The expectation pins down the centre of a random variable, but says nothing about how far it strays. The moments measure that and more. The n-th moment is simply the expectation of the n-th power:

\mathbb{E}[X^{n}] \;=\; \int_{\Omega} X^{n}\, d\mathbb{P}.

The first moment is the mean \mu = \mathbb{E}[X]; the second moment \mathbb{E}[X^{2}] feeds the spread. Each moment captures one more shred of information about the distribution.

Variance: the spread around the mean

The variance is the expected squared distance from the mean — the average of how far X lands from its own centre, squared so that overshoots and undershoots both count:

\operatorname{Var}(X) \;=\; \mathbb{E}\big[(X - \mu)^{2}\big].

Expanding the square and using linearity of expectation gives the formula you will reach for every time:

\operatorname{Var}(X) \;=\; \mathbb{E}[X^{2}] - \mu^{2}.

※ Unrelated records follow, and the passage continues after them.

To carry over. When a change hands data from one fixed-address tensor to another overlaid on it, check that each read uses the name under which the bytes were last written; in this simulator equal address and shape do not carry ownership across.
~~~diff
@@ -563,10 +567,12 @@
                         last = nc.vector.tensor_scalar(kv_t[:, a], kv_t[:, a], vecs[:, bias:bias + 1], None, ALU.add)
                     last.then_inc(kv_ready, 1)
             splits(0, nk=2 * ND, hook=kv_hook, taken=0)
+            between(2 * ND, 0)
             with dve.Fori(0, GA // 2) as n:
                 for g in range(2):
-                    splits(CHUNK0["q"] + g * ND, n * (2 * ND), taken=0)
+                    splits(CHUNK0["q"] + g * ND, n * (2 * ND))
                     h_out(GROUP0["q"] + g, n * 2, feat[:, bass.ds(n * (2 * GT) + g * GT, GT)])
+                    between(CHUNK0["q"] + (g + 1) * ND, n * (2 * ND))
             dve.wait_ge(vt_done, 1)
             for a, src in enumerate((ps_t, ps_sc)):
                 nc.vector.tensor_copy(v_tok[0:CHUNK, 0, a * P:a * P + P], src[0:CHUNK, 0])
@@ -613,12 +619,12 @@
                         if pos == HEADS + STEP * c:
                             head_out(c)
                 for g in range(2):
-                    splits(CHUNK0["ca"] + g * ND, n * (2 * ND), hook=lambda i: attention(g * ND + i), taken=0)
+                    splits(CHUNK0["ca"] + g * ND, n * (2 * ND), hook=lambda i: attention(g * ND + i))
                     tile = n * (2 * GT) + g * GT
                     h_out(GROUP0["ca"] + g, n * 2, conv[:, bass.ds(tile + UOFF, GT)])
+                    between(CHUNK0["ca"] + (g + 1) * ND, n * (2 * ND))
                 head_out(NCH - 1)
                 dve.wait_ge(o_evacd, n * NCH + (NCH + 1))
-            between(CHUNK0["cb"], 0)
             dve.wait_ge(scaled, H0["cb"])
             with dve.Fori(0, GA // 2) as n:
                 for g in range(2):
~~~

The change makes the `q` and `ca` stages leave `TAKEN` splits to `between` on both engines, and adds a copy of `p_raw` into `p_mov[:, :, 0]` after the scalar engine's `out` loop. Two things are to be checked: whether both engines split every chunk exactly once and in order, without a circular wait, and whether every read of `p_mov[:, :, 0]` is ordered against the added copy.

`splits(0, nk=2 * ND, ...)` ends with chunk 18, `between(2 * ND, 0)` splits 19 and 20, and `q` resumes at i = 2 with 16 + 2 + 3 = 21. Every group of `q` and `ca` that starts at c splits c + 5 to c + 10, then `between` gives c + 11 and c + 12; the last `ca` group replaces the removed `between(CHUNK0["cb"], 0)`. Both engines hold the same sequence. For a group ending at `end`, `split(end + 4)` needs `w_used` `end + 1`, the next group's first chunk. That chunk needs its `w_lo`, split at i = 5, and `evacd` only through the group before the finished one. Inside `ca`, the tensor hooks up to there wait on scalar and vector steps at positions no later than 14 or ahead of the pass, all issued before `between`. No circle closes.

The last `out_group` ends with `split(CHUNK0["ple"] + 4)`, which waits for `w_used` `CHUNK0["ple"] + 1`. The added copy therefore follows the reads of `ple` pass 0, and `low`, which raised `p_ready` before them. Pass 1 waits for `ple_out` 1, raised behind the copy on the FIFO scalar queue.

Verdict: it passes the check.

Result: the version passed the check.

Because variance is in squared units, we usually quote its square root, the standard deviation \sigma = \sqrt{\operatorname{Var}(X)}, which lives in the same units as X itself.

How it scales

Shifting a random variable leaves its spread untouched, and stretching it scales the spread by the square of the stretch:

\operatorname{Var}(aX + b) \;=\; a^{2}\,\operatorname{Var}(X).

The +b slides the whole distribution but keeps every point the same distance from the (now shifted) mean, so it drops out; the a pulls all those distances apart by a, and squaring inside the expectation turns that into a^{2}.

Seeing the spread

Both bells below are centred on the same mean \mu = 0. The faint curve is fixed at \sigma = 1; the bold one tracks the slider. Push \sigma up and the bold bell flattens and widens — its area stays 1, so spreading it out must lower its peak. Variance is exactly this width made precise.